Presentation of quarterly results

The Federal Reserve has raised its key rate by 3 percentage points since March, the fastest pace of increases since the early 1980s.

The minutes of the Fed’s September meeting, released on Wednesday 12 October, showed that many of its members have yet to see any progress in their fight against inflation.

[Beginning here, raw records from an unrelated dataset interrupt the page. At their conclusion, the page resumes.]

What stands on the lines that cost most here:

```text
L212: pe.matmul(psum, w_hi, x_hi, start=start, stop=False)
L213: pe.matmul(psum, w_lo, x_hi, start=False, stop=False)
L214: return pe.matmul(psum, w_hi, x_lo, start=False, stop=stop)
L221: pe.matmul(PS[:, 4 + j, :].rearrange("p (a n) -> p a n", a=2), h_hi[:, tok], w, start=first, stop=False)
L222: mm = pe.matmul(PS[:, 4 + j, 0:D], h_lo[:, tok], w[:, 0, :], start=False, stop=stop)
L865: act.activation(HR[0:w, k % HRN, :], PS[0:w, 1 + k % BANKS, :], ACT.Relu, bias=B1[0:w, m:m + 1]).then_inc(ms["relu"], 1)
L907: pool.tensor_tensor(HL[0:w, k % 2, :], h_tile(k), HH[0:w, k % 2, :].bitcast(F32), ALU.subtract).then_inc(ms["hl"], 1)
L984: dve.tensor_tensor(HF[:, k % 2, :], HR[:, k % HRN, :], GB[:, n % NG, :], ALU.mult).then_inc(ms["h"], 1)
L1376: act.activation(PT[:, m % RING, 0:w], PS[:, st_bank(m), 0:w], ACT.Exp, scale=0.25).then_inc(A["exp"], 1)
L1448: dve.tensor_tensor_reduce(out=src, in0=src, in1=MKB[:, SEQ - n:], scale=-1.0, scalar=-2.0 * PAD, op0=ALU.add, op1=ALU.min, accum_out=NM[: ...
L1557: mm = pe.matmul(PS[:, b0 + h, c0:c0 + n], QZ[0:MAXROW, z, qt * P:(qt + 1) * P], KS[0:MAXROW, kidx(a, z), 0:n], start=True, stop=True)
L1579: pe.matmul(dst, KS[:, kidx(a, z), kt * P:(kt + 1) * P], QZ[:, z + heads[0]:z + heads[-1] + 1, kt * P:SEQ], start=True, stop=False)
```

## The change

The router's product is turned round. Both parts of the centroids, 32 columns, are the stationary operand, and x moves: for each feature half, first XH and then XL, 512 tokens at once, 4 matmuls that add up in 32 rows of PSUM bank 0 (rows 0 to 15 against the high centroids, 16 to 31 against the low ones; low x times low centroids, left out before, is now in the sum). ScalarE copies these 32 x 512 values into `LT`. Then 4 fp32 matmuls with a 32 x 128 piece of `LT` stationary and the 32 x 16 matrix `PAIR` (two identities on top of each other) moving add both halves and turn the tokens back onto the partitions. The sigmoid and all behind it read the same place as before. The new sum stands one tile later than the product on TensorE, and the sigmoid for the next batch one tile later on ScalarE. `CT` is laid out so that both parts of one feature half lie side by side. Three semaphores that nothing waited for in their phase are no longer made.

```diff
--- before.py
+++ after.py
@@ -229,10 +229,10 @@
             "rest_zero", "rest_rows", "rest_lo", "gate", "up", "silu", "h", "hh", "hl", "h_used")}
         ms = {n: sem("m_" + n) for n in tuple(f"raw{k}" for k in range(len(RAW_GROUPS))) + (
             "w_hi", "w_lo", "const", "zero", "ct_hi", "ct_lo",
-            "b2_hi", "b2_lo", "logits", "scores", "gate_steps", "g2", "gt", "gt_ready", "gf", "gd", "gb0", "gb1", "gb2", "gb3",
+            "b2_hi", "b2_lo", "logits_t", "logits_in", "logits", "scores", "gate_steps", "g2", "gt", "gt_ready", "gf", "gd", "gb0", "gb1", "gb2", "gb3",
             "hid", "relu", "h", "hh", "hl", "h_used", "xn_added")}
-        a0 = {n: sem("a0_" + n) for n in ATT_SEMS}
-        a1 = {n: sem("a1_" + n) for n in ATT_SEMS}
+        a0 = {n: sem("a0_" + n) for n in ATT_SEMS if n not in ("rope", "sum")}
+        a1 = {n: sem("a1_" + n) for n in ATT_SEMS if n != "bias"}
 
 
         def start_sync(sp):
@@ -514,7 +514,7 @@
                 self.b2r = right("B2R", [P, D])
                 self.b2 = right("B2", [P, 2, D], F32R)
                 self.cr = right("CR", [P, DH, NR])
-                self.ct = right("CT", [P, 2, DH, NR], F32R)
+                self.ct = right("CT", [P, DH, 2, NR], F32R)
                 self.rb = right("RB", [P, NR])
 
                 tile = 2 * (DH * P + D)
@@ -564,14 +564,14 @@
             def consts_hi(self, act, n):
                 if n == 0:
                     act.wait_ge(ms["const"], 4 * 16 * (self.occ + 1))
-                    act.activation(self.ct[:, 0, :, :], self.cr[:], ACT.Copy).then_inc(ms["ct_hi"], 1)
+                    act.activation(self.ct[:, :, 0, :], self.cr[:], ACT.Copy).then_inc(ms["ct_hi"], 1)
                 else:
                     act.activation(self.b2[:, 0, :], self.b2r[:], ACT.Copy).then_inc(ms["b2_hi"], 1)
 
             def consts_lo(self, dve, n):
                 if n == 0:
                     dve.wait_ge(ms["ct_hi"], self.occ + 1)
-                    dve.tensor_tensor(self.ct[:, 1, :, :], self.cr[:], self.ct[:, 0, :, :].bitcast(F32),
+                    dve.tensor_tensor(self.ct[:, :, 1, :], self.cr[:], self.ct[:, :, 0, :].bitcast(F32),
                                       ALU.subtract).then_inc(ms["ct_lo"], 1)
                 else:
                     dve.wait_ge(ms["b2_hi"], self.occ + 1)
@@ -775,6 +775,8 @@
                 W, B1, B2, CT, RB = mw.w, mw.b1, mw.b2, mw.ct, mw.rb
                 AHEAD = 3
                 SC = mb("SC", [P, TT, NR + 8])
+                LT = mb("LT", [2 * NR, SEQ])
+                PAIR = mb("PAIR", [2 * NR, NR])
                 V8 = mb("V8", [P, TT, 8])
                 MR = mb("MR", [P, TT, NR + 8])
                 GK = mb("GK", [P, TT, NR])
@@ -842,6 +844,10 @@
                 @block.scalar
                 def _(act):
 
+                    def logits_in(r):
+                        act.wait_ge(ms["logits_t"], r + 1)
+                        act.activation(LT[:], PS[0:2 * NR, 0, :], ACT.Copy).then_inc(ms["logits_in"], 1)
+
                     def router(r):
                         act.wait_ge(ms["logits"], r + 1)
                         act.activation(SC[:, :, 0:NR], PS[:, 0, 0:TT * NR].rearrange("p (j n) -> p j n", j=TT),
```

The recessionary pressure is becoming more and more intense, and the idea of a soft landing by slowing the growth of the economy enough to control inflation without pushing the economy into recession is looking more and more like a utopia.

The world economy, weakened by rising energy prices as a result of Russia’s war against Ukraine, is at a turning point.

1. US Consumer Price Index.

The Consumer Price Index (CPI) rose by 0.4% in September in the United States, bringing annual inflation to 8.2%. These figures show a slower than expected deceleration.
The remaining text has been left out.